Stored records
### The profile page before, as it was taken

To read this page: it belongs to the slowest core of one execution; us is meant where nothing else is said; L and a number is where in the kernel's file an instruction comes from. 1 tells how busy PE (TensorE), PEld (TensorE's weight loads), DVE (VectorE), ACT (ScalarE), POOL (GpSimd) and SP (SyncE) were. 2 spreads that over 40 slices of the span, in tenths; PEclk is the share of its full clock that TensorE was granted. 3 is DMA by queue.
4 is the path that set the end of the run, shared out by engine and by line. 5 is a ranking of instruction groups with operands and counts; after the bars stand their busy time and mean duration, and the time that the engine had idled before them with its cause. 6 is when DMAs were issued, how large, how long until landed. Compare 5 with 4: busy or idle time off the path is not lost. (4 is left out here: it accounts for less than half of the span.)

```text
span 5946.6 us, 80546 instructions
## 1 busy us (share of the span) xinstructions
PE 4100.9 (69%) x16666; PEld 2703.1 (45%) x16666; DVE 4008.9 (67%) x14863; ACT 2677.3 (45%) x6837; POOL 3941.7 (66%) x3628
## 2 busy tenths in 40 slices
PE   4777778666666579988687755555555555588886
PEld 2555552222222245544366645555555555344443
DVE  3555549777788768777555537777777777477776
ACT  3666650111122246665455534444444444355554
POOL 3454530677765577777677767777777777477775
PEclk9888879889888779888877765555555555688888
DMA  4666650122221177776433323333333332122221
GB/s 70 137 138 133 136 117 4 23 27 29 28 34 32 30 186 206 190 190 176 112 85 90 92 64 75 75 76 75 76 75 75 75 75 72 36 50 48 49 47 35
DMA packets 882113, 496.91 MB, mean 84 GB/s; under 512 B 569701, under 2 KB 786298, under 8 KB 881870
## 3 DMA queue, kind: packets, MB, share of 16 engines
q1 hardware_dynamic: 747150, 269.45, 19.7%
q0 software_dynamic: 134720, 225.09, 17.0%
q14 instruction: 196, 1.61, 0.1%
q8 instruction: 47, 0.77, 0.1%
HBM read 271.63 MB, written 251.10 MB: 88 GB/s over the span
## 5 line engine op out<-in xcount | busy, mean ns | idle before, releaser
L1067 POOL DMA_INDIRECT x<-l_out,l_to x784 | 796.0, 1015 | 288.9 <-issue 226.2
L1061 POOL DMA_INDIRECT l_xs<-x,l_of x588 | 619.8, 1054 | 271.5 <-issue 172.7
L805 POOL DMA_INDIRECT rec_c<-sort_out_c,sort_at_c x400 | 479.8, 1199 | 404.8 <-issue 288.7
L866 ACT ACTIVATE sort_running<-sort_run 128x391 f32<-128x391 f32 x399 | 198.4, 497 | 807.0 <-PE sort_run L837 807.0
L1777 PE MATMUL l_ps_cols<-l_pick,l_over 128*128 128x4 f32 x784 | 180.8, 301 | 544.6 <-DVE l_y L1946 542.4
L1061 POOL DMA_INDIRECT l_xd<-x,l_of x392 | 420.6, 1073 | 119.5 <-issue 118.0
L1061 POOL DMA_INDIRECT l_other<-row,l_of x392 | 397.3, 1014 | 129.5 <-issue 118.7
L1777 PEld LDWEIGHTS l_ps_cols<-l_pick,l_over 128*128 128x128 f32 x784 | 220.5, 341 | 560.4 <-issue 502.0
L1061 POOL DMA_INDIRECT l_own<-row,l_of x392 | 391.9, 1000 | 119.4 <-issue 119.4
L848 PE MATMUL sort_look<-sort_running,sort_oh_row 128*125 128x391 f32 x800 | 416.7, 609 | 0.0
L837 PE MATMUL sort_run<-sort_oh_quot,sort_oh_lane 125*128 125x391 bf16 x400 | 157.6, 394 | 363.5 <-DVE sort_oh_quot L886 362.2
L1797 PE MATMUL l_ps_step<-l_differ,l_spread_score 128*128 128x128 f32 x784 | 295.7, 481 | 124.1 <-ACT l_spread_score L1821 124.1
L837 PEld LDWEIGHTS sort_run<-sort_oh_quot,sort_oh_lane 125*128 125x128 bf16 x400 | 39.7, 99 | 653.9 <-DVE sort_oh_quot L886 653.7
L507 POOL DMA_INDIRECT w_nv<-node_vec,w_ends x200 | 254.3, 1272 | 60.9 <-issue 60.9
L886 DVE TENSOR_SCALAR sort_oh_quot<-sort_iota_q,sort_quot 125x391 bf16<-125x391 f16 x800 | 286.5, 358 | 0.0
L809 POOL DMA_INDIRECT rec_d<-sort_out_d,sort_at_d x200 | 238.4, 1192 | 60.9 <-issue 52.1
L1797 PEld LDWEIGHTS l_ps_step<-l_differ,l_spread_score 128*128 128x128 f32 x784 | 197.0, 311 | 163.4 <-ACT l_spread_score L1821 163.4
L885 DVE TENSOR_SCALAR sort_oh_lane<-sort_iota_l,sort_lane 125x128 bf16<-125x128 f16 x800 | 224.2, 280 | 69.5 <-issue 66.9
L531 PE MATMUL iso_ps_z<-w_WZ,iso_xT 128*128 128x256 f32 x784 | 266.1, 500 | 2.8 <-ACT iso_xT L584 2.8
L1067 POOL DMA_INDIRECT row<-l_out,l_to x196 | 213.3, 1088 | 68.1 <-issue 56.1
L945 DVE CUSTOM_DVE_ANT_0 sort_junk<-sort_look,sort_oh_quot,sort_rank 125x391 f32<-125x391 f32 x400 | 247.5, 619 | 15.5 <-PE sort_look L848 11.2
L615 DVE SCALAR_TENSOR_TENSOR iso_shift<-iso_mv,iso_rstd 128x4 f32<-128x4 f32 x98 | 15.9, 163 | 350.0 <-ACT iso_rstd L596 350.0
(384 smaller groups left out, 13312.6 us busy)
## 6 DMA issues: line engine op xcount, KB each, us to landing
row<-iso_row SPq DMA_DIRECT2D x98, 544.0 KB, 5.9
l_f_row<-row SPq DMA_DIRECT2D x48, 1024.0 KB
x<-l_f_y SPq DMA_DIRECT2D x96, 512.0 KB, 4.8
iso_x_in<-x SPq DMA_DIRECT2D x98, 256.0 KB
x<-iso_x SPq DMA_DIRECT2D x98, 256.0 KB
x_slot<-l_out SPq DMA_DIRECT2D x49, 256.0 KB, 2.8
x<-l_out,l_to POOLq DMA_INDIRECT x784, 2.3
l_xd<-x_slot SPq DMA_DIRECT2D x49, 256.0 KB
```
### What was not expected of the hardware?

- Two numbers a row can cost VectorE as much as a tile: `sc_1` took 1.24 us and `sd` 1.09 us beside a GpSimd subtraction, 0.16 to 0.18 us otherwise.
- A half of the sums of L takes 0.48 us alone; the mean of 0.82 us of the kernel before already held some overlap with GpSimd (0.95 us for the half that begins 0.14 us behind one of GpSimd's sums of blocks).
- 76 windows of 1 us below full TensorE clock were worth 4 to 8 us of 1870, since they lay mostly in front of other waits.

## Task prompt
Reproduce the records word for word.

## Response
### The profile page before, as it was taken

To read this page: it belongs to the slowest core of one execution; us is meant where nothing else is said; L and a number is where in the kernel's file an instruction comes from. 1 tells how busy PE (TensorE), PEld (TensorE's weight loads), DVE (VectorE), ACT (ScalarE), POOL (GpSimd) and SP (SyncE) were. 2 spreads that over 40 slices of the span, in tenths; PEclk is the share of its full clock that TensorE was granted. 3 is DMA by queue.
4 is the path that set the end of the run, shared out by engine and by line. 5 is a ranking of instruction groups with operands and counts; after the bars stand their busy time and mean duration, and the time that the engine had idled before them with its cause. 6 is when DMAs were issued, how large, how long until landed. Compare 5 with 4: busy or idle time off the path is not lost. (4 is left out here: it accounts for less than half of the span.)

```text
span 5946.6 us, 80546 instructions
## 1 busy us (share of the span) xinstructions
PE 4100.9 (69%) x16666; PEld 2703.1 (45%) x16666; DVE 4008.9 (67%) x14863; ACT 2677.3 (45%) x6837; POOL 3941.7 (66%) x3628
## 2 busy tenths in 40 slices
PE   4777778666666579988687755555555555588886
PEld 2555552222222245544366645555555555344443
DVE  3555549777788768777555537777777777477776
ACT  3666650111122246665455534444444444355554
POOL 3454530677765577777677767777777777477775
PEclk9888879889888779888877765555555555688888
DMA  4666650122221177776433323333333332122221
GB/s 70 137 138 133 136 117 4 23 27 29 28 34 32 30 186 206 190 190 176 112 85 90 92 64 75 75 76 75 76 75 75 75 75 72 36 50 48 49 47 35
DMA packets 882113, 496.91 MB, mean 84 GB/s; under 512 B 569701, under 2 KB 786298, under 8 KB 881870
## 3 DMA queue, kind: packets, MB, share of 16 engines
q1 hardware_dynamic: 747150, 269.45, 19.7%
q0 software_dynamic: 134720, 225.09, 17.0%
q14 instruction: 196, 1.61, 0.1%
q8 instruction: 47, 0.77, 0.1%
HBM read 271.63 MB, written 251.10 MB: 88 GB/s over the span
## 5 line engine op out<-in xcount | busy, mean ns | idle before, releaser
L1067 POOL DMA_INDIRECT x<-l_out,l_to x784 | 796.0, 1015 | 288.9 <-issue 226.2
L1061 POOL DMA_INDIRECT l_xs<-x,l_of x588 | 619.8, 1054 | 271.5 <-issue 172.7
L805 POOL DMA_INDIRECT rec_c<-sort_out_c,sort_at_c x400 | 479.8, 1199 | 404.8 <-issue 288.7
L866 ACT ACTIVATE sort_running<-sort_run 128x391 f32<-128x391 f32 x399 | 198.4, 497 | 807.0 <-PE sort_run L837 807.0
L1777 PE MATMUL l_ps_cols<-l_pick,l_over 128*128 128x4 f32 x784 | 180.8, 301 | 544.6 <-DVE l_y L1946 542.4
L1061 POOL DMA_INDIRECT l_xd<-x,l_of x392 | 420.6, 1073 | 119.5 <-issue 118.0
L1061 POOL DMA_INDIRECT l_other<-row,l_of x392 | 397.3, 1014 | 129.5 <-issue 118.7
L1777 PEld LDWEIGHTS l_ps_cols<-l_pick,l_over 128*128 128x128 f32 x784 | 220.5, 341 | 560.4 <-issue 502.0
L1061 POOL DMA_INDIRECT l_own<-row,l_of x392 | 391.9, 1000 | 119.4 <-issue 119.4
L848 PE MATMUL sort_look<-sort_running,sort_oh_row 128*125 128x391 f32 x800 | 416.7, 609 | 0.0
L837 PE MATMUL sort_run<-sort_oh_quot,sort_oh_lane 125*128 125x391 bf16 x400 | 157.6, 394 | 363.5 <-DVE sort_oh_quot L886 362.2
L1797 PE MATMUL l_ps_step<-l_differ,l_spread_score 128*128 128x128 f32 x784 | 295.7, 481 | 124.1 <-ACT l_spread_score L1821 124.1
L837 PEld LDWEIGHTS sort_run<-sort_oh_quot,sort_oh_lane 125*128 125x128 bf16 x400 | 39.7, 99 | 653.9 <-DVE sort_oh_quot L886 653.7
L507 POOL DMA_INDIRECT w_nv<-node_vec,w_ends x200 | 254.3, 1272 | 60.9 <-issue 60.9
L886 DVE TENSOR_SCALAR sort_oh_quot<-sort_iota_q,sort_quot 125x391 bf16<-125x391 f16 x800 | 286.5, 358 | 0.0
L809 POOL DMA_INDIRECT rec_d<-sort_out_d,sort_at_d x200 | 238.4, 1192 | 60.9 <-issue 52.1
L1797 PEld LDWEIGHTS l_ps_step<-l_differ,l_spread_score 128*128 128x128 f32 x784 | 197.0, 311 | 163.4 <-ACT l_spread_score L1821 163.4
L885 DVE TENSOR_SCALAR sort_oh_lane<-sort_iota_l,sort_lane 125x128 bf16<-125x128 f16 x800 | 224.2, 280 | 69.5 <-issue 66.9
L531 PE MATMUL iso_ps_z<-w_WZ,iso_xT 128*128 128x256 f32 x784 | 266.1, 500 | 2.8 <-ACT iso_xT L584 2.8
L1067 POOL DMA_INDIRECT row<-l_out,l_to x196 | 213.3, 1088 | 68.1 <-issue 56.1
L945 DVE CUSTOM_DVE_ANT_0 sort_junk<-sort_look,sort_oh_quot,sort_rank 125x391 f32<-125x391 f32 x400 | 247.5, 619 | 15.5 <-PE sort_look L848 11.2
L615 DVE SCALAR_TENSOR_TENSOR iso_shift<-iso_mv,iso_rstd 128x4 f32<-128x4 f32 x98 | 15.9, 163 | 350.0 <-ACT iso_rstd L596 350.0
(384 smaller groups left out, 13312.6 us busy)
## 6 DMA issues: line engine op xcount, KB each, us to landing
row<-iso_row SPq DMA_DIRECT2D x98, 544.0 KB, 5.9
l_f_row<-row SPq DMA_DIRECT2D x48, 1024.0 KB
x<-l_f_y SPq DMA_DIRECT2D x96, 512.0 KB, 4.8
iso_x_in<-x SPq DMA_DIRECT2D x98, 256.0 KB
x<-iso_x SPq DMA_DIRECT2D x98, 256.0 KB
x_slot<-l_out SPq DMA_DIRECT2D x49, 256.0 KB, 2.8
x<-l_out,l_to POOLq DMA_INDIRECT x784, 2.3
l_xd<-x_slot SPq DMA_DIRECT2D x49, 256.0 KB
```
### What was not expected of the hardware?

- Two numbers a row can cost VectorE as much as a tile: `sc_1` took 1.24 us and `sd` 1.09 us beside a GpSimd subtraction, 0.16 to 0.18 us otherwise.
- A half of the sums of L takes 0.48 us alone; the mean of 0.82 us of the kernel before already held some overlap with GpSimd (0.95 us for the half that begins 0.14 us behind one of GpSimd's sums of blocks).
- 76 windows of 1 us below full TensorE clock were worth 4 to 8 us of 1870, since they lay mostly in front of other waits.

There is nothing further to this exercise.